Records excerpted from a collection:

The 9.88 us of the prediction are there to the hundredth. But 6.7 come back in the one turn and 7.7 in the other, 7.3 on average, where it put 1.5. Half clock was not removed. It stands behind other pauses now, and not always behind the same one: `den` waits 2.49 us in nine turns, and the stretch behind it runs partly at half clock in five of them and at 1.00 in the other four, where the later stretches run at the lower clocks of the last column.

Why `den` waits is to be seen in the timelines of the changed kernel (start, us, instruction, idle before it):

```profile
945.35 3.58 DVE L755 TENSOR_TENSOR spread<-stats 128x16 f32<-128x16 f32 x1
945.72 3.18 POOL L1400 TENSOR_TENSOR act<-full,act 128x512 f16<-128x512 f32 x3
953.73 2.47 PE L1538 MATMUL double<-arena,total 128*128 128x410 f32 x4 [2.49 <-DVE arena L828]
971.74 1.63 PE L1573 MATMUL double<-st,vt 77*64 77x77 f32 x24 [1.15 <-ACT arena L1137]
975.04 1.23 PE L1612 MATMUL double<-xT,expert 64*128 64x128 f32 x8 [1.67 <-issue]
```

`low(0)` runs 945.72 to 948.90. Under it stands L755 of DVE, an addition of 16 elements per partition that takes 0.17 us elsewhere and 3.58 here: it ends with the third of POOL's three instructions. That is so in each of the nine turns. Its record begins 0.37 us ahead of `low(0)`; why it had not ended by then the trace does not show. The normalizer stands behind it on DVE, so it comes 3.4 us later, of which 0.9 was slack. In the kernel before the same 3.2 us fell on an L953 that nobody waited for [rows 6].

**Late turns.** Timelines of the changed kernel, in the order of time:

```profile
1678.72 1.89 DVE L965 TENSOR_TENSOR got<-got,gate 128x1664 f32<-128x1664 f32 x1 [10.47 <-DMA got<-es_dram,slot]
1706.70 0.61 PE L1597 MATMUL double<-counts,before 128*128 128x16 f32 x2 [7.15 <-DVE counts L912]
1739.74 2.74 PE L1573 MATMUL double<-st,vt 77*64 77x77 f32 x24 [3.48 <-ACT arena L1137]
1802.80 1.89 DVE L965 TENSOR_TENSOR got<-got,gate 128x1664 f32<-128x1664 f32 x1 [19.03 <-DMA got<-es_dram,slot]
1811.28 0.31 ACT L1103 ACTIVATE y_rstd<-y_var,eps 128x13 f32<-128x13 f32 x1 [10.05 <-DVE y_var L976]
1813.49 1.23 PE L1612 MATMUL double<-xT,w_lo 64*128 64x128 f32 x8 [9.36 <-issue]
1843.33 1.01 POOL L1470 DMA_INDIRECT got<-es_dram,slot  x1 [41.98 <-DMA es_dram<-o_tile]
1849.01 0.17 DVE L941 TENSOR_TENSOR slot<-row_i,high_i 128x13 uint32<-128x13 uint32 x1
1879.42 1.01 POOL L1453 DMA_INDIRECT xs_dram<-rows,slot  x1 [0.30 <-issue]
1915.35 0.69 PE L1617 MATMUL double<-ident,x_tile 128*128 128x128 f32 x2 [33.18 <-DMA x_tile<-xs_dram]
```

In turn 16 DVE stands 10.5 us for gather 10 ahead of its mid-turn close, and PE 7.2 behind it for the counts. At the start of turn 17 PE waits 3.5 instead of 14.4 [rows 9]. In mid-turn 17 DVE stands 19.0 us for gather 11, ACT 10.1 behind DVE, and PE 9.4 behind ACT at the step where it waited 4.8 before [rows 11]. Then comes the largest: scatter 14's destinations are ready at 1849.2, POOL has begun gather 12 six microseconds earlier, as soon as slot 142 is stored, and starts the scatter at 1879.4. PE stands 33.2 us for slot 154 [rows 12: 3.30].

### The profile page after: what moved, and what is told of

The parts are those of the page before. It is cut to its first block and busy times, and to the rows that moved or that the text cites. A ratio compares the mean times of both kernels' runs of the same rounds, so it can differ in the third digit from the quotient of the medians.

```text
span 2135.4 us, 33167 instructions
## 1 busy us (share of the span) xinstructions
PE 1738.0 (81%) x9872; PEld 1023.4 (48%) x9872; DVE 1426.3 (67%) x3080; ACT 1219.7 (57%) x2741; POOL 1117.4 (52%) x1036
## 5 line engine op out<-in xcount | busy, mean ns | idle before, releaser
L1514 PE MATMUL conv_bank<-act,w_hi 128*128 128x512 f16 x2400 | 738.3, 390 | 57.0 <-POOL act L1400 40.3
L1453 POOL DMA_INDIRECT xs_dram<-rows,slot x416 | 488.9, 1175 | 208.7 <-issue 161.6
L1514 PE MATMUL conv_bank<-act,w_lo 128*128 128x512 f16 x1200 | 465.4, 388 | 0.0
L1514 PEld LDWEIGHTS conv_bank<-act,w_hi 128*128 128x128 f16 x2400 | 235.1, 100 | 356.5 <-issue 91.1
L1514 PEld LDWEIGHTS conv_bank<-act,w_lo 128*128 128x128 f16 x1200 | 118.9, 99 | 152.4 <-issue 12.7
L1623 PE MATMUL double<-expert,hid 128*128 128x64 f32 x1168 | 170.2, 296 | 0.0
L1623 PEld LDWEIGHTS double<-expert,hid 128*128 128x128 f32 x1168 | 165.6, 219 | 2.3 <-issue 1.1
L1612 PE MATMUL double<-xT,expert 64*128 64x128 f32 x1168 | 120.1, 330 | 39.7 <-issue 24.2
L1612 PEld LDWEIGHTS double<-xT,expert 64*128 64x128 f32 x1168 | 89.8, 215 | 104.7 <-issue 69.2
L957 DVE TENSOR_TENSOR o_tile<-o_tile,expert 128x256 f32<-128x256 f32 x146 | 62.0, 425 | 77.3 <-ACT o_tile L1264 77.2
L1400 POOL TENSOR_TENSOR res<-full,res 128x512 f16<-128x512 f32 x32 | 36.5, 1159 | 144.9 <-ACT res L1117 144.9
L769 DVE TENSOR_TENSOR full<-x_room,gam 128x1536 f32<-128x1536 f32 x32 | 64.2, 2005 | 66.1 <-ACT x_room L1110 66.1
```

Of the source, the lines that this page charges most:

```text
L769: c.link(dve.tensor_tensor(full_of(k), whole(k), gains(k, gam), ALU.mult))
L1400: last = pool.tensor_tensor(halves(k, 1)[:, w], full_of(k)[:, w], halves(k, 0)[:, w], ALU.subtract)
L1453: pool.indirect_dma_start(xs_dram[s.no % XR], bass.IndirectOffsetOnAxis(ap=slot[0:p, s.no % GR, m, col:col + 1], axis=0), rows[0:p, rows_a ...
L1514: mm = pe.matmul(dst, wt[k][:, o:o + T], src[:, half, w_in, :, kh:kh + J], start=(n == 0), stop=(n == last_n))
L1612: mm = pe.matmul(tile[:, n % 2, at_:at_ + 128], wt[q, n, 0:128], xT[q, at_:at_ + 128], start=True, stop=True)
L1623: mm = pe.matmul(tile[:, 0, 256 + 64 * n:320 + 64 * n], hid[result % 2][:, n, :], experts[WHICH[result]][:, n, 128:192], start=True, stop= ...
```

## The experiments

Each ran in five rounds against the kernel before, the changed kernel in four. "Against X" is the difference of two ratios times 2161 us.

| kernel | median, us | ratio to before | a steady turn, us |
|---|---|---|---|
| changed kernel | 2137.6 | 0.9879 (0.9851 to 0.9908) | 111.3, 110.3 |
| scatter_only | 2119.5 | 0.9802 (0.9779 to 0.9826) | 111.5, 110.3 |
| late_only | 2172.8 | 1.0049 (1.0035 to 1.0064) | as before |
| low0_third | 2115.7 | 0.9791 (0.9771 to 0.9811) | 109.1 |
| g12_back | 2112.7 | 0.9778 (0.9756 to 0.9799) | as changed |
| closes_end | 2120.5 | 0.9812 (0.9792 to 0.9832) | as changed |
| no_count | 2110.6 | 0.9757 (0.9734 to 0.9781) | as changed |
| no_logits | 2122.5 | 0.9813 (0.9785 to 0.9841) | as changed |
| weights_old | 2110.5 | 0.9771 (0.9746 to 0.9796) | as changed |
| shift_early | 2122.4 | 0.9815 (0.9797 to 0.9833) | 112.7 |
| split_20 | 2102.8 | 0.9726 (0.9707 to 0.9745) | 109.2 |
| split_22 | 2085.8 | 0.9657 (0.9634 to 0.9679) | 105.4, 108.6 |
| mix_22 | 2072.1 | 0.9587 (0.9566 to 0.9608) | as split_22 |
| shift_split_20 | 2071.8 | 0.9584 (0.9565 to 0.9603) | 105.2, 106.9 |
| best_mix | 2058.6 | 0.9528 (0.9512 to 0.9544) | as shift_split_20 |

WHAT YOU ARE ASKED TO DO ▸
Print, exactly as written, the first line of the records above and each line after it until the line with "for [rows 6].", which is printed too.

OUTPUT FOR THIS EXERCISE ▸
The 9.88 us of the prediction are there to the hundredth. But 6.7 come back in the one turn and 7.7 in the other, 7.3 on average, where it put 1.5. Half clock was not removed. It stands behind other pauses now, and not always behind the same one: `den` waits 2.49 us in nine turns, and the stretch behind it runs partly at half clock in five of them and at 1.00 in the other four, where the later stretches run at the lower clocks of the last column.

Why `den` waits is to be seen in the timelines of the changed kernel (start, us, instruction, idle before it):

```profile
945.35 3.58 DVE L755 TENSOR_TENSOR spread<-stats 128x16 f32<-128x16 f32 x1
945.72 3.18 POOL L1400 TENSOR_TENSOR act<-full,act 128x512 f16<-128x512 f32 x3
953.73 2.47 PE L1538 MATMUL double<-arena,total 128*128 128x410 f32 x4 [2.49 <-DVE arena L828]
971.74 1.63 PE L1573 MATMUL double<-st,vt 77*64 77x77 f32 x24 [1.15 <-ACT arena L1137]
975.04 1.23 PE L1612 MATMUL double<-xT,expert 64*128 64x128 f32 x8 [1.67 <-issue]
```

`low(0)` runs 945.72 to 948.90. Under it stands L755 of DVE, an addition of 16 elements per partition that takes 0.17 us elsewhere and 3.58 here: it ends with the third of POOL's three instructions. That is so in each of the nine turns. Its record begins 0.37 us ahead of `low(0)`; why it had not ended by then the trace does not show. The normalizer stands behind it on DVE, so it comes 3.4 us later, of which 0.9 was slack. In the kernel before the same 3.2 us fell on an L953 that nobody waited for [rows 6].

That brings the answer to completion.